__Input records__.
════════════════

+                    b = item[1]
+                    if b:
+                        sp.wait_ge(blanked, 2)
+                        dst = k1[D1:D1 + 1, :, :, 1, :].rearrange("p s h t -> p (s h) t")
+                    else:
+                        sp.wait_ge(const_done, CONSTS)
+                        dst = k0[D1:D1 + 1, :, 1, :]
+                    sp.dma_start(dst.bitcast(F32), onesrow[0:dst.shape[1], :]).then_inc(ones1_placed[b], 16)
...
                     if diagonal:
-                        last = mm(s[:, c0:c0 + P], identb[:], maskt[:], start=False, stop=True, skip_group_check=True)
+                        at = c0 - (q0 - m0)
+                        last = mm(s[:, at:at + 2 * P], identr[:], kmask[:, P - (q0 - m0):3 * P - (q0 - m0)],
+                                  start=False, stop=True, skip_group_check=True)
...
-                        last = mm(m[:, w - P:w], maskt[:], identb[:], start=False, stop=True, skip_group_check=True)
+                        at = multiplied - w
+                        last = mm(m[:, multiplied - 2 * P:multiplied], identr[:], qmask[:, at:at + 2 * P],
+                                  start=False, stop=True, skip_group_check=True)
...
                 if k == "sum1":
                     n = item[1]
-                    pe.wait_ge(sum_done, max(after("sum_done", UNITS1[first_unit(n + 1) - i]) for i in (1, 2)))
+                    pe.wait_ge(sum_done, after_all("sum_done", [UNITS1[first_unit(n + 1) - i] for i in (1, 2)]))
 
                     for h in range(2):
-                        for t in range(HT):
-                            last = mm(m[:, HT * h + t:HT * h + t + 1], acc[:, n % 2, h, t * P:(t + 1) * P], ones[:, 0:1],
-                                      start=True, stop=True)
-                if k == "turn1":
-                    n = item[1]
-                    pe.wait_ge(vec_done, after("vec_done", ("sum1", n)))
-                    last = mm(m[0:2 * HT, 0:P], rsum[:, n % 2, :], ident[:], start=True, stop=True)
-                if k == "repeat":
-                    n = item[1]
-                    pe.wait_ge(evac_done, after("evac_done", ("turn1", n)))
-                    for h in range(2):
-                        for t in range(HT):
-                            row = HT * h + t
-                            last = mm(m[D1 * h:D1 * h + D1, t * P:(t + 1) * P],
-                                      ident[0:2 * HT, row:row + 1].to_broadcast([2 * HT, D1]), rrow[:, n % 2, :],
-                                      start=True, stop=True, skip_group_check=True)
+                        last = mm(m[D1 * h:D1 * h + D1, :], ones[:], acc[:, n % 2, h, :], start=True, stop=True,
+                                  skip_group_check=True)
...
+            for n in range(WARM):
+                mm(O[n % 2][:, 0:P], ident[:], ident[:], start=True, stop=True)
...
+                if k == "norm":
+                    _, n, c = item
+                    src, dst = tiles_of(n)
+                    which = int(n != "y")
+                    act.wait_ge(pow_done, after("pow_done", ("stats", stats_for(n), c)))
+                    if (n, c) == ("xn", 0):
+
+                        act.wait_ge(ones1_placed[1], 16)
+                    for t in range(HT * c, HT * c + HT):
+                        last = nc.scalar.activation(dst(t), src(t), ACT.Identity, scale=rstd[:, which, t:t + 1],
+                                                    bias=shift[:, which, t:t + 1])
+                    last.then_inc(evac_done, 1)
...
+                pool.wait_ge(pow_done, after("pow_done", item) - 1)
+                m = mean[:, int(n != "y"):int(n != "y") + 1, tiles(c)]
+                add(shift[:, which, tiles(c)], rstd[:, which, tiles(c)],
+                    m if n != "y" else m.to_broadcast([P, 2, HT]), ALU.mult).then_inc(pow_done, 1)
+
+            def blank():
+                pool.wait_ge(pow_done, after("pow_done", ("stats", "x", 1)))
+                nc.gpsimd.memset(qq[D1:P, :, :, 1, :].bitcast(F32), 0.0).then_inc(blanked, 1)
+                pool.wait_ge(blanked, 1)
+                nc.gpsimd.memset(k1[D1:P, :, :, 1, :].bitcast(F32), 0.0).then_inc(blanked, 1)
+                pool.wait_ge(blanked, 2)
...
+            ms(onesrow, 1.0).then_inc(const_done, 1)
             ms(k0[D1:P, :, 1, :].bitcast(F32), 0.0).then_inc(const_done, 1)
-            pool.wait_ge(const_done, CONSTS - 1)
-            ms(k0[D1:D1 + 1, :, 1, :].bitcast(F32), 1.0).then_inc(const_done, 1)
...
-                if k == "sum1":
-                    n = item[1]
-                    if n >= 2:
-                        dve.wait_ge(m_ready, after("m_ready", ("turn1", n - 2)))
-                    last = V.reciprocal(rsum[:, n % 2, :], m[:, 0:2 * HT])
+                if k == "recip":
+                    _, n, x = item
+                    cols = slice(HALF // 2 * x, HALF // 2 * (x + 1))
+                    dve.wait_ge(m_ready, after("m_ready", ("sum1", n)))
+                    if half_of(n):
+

════════════════

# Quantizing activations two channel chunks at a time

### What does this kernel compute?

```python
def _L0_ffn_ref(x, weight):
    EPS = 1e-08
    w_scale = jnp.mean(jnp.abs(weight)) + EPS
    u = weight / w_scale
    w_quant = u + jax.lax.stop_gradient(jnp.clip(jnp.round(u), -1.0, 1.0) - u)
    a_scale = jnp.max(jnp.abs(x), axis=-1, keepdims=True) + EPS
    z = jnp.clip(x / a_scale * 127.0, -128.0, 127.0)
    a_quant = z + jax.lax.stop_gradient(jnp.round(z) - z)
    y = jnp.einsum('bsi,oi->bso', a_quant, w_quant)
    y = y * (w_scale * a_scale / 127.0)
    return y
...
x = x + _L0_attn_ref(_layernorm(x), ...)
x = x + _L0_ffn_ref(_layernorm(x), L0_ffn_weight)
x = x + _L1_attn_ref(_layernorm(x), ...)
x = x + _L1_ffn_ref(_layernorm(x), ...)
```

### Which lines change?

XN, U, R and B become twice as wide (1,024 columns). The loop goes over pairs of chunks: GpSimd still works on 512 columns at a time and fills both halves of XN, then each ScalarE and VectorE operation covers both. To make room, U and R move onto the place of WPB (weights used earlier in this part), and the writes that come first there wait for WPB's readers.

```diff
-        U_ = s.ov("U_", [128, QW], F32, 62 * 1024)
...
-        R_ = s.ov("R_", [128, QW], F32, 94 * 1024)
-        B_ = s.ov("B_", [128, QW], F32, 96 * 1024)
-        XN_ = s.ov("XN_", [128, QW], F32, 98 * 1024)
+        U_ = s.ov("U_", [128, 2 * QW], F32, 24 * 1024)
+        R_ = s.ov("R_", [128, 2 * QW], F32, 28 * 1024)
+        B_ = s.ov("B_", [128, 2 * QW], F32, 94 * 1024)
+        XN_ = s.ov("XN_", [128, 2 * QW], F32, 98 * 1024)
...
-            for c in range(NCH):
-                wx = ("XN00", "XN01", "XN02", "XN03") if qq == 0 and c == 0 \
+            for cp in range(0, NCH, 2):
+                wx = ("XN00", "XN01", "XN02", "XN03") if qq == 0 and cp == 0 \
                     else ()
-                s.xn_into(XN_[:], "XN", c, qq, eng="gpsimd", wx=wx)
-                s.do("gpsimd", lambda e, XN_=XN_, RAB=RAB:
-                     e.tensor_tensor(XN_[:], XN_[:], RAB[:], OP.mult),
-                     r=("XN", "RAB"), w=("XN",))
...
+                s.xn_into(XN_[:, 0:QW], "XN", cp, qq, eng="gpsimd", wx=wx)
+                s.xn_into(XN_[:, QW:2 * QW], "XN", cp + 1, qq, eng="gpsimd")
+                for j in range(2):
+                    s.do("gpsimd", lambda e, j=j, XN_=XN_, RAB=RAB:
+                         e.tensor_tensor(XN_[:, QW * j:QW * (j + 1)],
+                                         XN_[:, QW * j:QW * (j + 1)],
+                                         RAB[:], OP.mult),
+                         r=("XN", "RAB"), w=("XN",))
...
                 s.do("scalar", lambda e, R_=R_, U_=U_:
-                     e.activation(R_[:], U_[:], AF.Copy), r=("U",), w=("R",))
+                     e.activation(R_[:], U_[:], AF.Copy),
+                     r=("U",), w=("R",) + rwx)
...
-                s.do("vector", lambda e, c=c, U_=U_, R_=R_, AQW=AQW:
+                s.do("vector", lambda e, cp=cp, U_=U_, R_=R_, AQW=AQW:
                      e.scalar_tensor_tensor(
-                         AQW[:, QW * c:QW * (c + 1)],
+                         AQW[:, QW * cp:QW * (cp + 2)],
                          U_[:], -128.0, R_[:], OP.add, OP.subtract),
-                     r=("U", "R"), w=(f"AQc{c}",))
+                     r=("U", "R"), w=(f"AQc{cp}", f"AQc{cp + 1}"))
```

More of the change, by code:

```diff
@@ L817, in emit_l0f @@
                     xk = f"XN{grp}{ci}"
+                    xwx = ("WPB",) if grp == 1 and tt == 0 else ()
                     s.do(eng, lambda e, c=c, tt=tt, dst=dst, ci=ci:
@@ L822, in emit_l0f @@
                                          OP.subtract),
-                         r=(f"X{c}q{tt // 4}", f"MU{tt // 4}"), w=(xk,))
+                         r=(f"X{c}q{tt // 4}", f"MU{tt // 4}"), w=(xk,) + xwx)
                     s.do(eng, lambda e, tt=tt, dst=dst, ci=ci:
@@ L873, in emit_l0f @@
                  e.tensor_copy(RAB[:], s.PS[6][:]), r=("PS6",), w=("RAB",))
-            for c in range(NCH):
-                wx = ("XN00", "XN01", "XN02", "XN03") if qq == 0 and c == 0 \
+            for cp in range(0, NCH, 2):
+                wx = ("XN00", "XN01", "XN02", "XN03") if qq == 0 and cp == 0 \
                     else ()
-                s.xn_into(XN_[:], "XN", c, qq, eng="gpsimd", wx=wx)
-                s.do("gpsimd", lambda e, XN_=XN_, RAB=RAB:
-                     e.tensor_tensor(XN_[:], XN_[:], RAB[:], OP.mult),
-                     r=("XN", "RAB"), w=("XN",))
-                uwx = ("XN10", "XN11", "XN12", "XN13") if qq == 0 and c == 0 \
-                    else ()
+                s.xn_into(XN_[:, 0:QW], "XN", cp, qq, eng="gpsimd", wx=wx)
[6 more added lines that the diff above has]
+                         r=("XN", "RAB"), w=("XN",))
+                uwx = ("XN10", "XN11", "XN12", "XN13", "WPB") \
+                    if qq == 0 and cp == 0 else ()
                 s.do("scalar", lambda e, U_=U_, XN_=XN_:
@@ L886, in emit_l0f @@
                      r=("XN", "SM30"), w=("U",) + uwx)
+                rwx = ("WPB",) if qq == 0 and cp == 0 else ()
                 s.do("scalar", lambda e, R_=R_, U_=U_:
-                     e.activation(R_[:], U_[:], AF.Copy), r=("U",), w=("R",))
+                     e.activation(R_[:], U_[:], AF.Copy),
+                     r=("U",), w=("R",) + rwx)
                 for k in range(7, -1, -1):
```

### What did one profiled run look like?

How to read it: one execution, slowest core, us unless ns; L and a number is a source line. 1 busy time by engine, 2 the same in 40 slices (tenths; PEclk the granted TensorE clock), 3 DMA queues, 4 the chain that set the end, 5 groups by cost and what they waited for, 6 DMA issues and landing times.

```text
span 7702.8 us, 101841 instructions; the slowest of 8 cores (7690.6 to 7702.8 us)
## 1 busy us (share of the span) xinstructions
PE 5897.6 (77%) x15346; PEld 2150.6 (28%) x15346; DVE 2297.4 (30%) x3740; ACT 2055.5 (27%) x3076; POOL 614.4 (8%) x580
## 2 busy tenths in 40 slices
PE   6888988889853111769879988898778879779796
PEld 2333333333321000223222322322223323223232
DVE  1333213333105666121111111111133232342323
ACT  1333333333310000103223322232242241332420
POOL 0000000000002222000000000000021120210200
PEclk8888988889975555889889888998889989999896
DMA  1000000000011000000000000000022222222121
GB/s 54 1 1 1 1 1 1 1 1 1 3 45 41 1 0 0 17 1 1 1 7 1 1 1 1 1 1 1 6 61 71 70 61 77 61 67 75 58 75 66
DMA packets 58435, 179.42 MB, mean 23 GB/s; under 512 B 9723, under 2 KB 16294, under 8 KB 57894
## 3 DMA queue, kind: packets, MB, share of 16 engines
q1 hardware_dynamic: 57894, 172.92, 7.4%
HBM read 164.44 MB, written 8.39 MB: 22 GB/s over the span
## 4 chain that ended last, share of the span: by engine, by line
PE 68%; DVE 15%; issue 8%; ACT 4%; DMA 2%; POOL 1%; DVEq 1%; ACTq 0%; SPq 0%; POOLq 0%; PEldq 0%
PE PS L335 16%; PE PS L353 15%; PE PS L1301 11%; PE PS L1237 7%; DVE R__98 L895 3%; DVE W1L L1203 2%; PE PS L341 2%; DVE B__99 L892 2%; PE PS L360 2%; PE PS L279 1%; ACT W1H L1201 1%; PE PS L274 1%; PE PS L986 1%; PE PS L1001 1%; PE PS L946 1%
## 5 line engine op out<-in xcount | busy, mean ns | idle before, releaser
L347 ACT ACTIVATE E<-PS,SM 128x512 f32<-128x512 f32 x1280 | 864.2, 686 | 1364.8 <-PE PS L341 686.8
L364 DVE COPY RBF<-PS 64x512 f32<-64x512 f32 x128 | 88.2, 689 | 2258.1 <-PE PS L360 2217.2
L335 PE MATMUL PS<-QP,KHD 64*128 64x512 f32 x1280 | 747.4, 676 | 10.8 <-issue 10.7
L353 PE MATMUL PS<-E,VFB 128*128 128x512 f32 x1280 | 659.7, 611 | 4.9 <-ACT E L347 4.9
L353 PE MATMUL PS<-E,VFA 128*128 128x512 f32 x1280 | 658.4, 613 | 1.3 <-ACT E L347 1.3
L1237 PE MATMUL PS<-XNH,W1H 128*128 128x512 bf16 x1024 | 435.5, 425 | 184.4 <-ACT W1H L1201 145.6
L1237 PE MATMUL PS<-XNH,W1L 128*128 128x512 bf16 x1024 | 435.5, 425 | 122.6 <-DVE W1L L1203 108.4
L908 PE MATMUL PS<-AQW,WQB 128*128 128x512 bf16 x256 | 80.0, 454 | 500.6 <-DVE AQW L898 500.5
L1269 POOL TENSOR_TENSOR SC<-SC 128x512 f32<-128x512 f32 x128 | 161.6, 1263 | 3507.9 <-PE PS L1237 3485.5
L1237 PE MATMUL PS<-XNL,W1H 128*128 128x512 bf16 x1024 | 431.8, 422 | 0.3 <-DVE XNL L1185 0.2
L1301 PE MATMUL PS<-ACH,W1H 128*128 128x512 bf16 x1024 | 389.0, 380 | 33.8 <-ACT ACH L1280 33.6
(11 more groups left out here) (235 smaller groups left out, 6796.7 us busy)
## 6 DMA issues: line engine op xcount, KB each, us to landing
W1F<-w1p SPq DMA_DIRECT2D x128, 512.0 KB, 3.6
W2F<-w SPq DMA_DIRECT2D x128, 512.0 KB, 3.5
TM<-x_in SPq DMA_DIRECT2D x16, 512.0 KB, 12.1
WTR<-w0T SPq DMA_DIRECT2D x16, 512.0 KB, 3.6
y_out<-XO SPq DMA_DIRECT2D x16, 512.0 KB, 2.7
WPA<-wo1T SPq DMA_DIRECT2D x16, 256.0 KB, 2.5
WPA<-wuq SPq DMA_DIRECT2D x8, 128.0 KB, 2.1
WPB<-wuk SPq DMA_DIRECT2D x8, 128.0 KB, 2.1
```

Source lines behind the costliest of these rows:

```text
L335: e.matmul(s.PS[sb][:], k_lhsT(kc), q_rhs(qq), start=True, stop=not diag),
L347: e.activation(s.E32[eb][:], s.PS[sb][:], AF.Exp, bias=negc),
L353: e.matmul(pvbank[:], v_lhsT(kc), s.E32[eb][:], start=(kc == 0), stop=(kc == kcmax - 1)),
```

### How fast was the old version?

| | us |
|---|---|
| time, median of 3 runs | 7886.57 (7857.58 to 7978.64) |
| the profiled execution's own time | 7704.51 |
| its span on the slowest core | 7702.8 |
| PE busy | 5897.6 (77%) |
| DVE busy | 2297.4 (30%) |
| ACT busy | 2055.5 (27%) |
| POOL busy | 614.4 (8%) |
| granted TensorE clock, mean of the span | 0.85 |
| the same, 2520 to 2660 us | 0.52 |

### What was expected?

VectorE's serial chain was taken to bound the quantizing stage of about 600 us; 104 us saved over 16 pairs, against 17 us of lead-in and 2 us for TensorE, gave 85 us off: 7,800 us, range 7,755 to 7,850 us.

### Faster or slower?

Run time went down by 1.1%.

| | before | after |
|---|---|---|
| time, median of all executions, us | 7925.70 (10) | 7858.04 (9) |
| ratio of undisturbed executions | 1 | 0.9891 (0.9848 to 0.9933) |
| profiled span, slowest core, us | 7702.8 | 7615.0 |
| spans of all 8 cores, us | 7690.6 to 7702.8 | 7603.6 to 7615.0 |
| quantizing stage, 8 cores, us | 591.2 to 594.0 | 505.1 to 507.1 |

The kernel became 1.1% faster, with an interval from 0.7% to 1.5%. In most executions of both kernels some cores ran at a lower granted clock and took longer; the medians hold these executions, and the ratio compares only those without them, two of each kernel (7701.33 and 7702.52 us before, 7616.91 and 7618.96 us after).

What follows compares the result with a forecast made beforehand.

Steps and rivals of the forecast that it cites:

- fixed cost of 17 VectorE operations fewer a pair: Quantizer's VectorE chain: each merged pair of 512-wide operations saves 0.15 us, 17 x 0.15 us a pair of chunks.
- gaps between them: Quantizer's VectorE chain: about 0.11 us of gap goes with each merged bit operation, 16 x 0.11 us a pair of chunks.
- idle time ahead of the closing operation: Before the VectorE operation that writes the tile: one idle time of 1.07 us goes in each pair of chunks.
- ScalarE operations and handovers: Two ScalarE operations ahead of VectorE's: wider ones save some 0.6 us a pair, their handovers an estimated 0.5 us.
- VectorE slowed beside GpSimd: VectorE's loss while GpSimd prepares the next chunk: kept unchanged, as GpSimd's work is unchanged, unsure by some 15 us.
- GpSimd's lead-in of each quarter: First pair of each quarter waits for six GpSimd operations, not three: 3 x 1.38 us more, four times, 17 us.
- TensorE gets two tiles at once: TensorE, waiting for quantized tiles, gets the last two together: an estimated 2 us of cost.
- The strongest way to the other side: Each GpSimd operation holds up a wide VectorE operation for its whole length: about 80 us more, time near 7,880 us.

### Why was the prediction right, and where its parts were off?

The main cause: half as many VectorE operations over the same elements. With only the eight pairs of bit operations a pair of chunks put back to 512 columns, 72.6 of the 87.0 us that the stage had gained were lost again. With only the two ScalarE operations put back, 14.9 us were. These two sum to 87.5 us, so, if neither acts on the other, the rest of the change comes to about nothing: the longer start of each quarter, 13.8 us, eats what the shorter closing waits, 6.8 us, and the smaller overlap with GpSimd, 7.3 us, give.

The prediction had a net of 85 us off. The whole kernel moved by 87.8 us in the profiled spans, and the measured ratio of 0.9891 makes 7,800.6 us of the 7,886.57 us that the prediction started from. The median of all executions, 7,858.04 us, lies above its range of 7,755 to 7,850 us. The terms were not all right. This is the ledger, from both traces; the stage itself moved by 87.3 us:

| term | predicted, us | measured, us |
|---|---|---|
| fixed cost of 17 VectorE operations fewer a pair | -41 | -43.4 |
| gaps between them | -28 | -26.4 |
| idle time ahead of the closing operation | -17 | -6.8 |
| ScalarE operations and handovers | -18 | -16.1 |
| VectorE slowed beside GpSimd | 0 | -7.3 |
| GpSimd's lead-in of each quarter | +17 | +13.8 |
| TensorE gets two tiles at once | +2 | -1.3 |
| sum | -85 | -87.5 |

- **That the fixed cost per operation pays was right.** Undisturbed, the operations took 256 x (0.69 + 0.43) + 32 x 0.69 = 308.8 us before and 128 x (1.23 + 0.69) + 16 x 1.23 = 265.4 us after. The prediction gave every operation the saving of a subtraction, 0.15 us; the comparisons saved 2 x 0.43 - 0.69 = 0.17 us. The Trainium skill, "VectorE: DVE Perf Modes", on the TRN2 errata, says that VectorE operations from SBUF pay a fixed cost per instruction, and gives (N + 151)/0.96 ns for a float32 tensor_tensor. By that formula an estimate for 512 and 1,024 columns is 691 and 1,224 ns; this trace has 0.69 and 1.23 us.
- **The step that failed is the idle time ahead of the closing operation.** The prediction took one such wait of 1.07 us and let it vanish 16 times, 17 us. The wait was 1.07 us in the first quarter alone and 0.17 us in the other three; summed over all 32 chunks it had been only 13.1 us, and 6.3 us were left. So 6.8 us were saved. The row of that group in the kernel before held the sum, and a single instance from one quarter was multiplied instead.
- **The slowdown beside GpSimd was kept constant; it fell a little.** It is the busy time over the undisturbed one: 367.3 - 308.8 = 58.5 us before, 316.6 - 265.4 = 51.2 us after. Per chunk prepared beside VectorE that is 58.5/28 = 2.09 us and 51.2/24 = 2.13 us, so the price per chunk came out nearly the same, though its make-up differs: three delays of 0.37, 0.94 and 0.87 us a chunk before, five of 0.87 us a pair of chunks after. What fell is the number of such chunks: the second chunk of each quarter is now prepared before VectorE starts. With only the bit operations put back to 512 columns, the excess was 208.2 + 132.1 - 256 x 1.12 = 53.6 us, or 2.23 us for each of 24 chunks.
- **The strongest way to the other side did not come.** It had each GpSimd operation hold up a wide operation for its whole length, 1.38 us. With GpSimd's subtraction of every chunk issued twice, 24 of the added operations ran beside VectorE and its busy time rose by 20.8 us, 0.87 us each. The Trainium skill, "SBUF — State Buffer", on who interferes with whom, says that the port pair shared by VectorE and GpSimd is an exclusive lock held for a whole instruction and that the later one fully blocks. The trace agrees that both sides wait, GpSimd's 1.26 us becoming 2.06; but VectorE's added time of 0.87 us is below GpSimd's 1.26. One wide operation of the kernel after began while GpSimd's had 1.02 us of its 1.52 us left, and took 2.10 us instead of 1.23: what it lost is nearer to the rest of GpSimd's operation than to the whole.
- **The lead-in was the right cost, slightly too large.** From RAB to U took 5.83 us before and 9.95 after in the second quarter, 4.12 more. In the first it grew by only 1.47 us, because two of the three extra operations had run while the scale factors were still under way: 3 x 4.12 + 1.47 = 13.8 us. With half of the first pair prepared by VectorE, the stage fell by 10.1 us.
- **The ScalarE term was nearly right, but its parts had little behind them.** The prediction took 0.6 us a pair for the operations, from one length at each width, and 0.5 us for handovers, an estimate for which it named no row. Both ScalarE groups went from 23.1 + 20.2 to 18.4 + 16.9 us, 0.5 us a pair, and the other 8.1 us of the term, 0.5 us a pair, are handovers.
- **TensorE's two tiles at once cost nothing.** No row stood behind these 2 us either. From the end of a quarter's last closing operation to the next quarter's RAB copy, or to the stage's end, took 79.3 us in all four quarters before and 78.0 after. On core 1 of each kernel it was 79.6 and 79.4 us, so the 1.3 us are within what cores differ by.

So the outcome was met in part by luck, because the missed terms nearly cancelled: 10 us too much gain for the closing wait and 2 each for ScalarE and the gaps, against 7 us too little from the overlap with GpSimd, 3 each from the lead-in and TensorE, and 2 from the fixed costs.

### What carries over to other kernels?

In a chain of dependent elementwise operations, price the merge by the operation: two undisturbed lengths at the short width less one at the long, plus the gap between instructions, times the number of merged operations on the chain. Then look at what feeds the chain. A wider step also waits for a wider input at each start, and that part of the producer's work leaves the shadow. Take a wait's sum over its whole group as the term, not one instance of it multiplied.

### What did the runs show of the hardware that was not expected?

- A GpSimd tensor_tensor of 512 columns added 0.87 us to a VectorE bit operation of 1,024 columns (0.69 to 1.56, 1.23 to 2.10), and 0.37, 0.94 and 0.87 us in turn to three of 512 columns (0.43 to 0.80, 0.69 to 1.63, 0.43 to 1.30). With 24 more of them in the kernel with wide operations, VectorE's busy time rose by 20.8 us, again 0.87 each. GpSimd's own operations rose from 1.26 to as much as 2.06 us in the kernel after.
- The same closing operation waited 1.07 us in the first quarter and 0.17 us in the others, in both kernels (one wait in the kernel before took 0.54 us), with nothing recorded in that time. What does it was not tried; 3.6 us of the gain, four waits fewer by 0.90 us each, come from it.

════════════════

__What the exercise asks__.
Only the number is wanted: how many lines in the entries above include the word "Quantizer"?

__Written answer__.
2